Regeling subsidie vaste lasten financiering COVID-19 (TVL)
Artikel 2.3.2, eerste en tweede lid onder a
1. De minister verstrekt op aanvraag eenmalig een subsidie aan een getroffen MKB-onderneming om bij te dragen aan de financiering van de vaste lasten in de maanden april, mei en juni van 2021.
2. De subsidie wordt enkel verstrekt aan een MKB-onderneming:
a. waarvan het omzetverlies ten minste 30% bedraagt;
(…)
Artikel 2.3.3
1. Het omzetverlies wordt berekend door het verschil tussen de omzet in de referentieperiode en de omzet in de subsidieperiode te bepalen en deze te delen door de omzet in de referentieperiode. De uitkomst van deze berekening wordt uitgedrukt in procenten.
2. De omzet in de referentieperiode is naar keuze van de aanvrager: de omzet in het tweede kalenderkwartaal van 2019 of de omzet in het derde kalenderkwartaal van 2020.
3. In afwijking van het tweede lid is de omzet in de referentieperiode voor een getroffen MKB-onderneming die na 31 maart 2019 voor de eerste maal is ingeschreven in het handelsregister naar keuze van de aanvrager: de omzet in het derde kalenderkwartaal van 2020 of de omzet in het eerste gehele kalenderkwartaal volgend op de maand van de inschrijving in het handelsregister.

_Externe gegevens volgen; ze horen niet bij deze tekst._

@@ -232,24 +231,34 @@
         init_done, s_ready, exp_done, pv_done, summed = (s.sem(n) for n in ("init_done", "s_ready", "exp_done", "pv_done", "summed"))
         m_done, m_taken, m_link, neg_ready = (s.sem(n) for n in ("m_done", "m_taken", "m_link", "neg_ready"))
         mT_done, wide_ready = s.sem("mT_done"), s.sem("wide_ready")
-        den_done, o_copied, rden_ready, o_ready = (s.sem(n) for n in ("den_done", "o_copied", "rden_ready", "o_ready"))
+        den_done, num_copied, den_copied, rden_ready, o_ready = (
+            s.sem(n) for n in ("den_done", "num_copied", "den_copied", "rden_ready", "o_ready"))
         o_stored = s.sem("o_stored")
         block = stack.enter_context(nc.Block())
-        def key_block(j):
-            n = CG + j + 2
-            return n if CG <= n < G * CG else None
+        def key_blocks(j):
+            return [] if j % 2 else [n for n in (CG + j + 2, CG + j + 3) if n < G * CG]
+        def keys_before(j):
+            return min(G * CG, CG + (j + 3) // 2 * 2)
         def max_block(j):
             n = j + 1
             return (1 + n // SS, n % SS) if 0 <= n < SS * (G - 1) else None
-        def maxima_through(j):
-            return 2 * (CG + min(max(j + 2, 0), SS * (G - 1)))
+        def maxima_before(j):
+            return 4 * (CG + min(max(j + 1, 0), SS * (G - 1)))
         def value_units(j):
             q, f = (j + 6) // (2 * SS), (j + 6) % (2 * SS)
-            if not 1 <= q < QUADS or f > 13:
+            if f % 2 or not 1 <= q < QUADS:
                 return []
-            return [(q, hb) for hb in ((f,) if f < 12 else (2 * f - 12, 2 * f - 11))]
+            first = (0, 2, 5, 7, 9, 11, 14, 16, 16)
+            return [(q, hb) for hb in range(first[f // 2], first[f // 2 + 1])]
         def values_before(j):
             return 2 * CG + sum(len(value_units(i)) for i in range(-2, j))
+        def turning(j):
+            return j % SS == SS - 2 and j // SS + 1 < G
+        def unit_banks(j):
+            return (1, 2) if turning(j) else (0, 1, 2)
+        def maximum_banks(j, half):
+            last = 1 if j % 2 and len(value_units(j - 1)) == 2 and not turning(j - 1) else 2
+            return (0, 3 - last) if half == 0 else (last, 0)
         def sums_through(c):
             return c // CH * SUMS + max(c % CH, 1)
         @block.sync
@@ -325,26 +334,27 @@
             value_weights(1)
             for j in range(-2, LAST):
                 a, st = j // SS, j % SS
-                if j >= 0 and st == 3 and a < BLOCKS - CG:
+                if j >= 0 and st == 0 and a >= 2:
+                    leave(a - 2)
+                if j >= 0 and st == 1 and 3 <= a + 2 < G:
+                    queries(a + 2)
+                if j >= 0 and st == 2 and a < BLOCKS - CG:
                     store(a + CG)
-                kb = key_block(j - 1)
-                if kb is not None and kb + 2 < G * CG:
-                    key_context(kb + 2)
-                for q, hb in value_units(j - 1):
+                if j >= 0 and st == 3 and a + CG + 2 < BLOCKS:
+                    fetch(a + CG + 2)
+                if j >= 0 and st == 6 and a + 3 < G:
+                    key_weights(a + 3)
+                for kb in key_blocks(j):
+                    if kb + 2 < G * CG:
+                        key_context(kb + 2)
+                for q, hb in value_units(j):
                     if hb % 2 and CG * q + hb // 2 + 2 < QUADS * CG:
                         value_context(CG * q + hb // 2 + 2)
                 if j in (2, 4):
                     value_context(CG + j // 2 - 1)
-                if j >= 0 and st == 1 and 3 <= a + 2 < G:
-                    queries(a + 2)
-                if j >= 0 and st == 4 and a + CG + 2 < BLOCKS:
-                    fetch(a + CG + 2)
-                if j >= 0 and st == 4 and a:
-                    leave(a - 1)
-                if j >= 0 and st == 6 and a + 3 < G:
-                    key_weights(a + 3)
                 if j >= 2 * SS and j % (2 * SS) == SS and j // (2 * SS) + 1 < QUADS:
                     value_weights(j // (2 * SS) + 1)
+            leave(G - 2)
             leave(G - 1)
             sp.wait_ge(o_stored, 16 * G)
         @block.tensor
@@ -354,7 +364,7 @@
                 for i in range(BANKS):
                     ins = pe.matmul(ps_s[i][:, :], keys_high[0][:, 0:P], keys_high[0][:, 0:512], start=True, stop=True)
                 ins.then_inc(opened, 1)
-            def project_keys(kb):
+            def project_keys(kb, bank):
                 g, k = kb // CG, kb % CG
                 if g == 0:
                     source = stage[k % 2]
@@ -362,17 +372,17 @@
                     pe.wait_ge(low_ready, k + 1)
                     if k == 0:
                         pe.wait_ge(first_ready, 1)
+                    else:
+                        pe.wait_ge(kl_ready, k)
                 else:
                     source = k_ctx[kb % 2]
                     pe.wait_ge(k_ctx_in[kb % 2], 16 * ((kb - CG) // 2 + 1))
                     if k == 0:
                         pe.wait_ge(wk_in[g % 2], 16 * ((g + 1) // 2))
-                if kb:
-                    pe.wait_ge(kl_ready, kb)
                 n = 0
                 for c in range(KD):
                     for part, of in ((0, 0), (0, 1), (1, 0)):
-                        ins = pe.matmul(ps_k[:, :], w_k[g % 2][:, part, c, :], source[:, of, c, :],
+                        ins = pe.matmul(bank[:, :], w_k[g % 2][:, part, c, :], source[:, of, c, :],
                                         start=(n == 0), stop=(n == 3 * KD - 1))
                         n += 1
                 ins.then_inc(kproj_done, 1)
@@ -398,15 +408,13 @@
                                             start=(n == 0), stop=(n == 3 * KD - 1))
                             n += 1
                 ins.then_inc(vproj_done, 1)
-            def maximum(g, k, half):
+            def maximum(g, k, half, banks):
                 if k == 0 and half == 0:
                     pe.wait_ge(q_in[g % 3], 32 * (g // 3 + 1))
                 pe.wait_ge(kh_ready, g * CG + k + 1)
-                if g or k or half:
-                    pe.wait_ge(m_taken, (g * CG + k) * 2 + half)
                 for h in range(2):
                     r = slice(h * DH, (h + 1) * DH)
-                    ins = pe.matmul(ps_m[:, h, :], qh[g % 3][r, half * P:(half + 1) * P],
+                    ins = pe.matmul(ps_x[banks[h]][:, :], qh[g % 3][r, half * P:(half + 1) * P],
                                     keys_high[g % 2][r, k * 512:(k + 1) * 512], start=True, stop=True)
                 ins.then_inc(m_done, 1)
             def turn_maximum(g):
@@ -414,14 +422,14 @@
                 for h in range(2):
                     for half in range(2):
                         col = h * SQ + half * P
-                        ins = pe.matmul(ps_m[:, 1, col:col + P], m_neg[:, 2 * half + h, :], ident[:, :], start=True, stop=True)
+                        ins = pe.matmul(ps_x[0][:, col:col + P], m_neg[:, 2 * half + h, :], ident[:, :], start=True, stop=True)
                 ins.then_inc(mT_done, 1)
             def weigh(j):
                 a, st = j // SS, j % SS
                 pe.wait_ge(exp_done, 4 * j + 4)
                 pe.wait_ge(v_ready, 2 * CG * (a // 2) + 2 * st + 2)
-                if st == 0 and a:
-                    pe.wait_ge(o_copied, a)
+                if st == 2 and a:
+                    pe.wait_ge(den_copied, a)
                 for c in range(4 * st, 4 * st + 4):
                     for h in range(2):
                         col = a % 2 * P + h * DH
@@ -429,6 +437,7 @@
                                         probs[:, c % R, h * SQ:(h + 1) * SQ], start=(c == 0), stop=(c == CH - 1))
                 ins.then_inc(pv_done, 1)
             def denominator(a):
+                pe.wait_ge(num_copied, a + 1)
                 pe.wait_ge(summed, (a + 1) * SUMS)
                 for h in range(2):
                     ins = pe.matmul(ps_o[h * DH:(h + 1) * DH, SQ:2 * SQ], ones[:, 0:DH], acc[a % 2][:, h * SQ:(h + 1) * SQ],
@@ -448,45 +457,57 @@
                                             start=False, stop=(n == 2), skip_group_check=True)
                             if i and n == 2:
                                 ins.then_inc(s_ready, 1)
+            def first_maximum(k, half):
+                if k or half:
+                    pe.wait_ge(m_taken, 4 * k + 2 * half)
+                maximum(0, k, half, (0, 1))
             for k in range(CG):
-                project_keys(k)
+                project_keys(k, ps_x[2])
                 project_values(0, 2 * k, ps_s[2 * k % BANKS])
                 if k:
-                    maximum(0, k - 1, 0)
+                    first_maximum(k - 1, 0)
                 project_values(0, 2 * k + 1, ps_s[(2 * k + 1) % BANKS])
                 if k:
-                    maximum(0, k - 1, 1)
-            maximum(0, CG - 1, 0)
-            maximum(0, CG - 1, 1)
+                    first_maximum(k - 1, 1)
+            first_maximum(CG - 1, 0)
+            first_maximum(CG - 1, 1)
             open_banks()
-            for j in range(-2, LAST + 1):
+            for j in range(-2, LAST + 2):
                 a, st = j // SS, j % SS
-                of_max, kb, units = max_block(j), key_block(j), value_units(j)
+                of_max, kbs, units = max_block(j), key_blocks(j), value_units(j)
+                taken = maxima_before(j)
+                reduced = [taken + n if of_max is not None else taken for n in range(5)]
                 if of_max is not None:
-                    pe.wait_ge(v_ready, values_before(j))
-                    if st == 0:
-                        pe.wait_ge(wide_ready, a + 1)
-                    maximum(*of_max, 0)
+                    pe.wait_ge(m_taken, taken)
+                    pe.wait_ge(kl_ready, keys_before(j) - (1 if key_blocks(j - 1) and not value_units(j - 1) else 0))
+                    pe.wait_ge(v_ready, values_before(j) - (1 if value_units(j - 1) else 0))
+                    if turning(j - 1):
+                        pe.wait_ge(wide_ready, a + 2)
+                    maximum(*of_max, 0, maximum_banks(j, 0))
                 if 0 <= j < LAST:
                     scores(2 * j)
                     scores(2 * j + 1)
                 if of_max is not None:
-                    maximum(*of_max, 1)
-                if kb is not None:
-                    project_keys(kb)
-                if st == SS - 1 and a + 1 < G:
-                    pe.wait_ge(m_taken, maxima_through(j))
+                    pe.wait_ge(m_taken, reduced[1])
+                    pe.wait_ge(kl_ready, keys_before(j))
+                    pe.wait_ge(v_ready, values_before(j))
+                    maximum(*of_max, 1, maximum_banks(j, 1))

4. De omzet in de subsidieperiode is de omzet in het tweede kalenderkwartaal van 2021.
5. Als omzet van de getroffen MKB-onderneming wordt beschouwd het bedrag ten aanzien waarvan de getroffen MKB-onderneming aangifte doet voor de omzetbelasting, overeenkomstig het bepaalde bij en krachtens de Wet op de omzetbelasting 1968. Tevens wordt als omzet beschouwd omzet die niet in een aangifte omzetbelasting gerapporteerd wordt, maar op eenvoudige en duidelijke wijze blijkt uit de financiële administratie of uit een ander bewijsstuk van de getroffen MKB-onderneming.
(…)
Artikel 2.3.6, eerste lid, onder a
1. De minister beslist afwijzend op een aanvraag:
a. indien de aanvraag niet voldoet aan de bij deze regeling gestelde regels;
(…)

Voetnoten

1.Brieven aan pp. van 25 mei 2023.
2.Brieven aan pp. van 31 augustus 2023.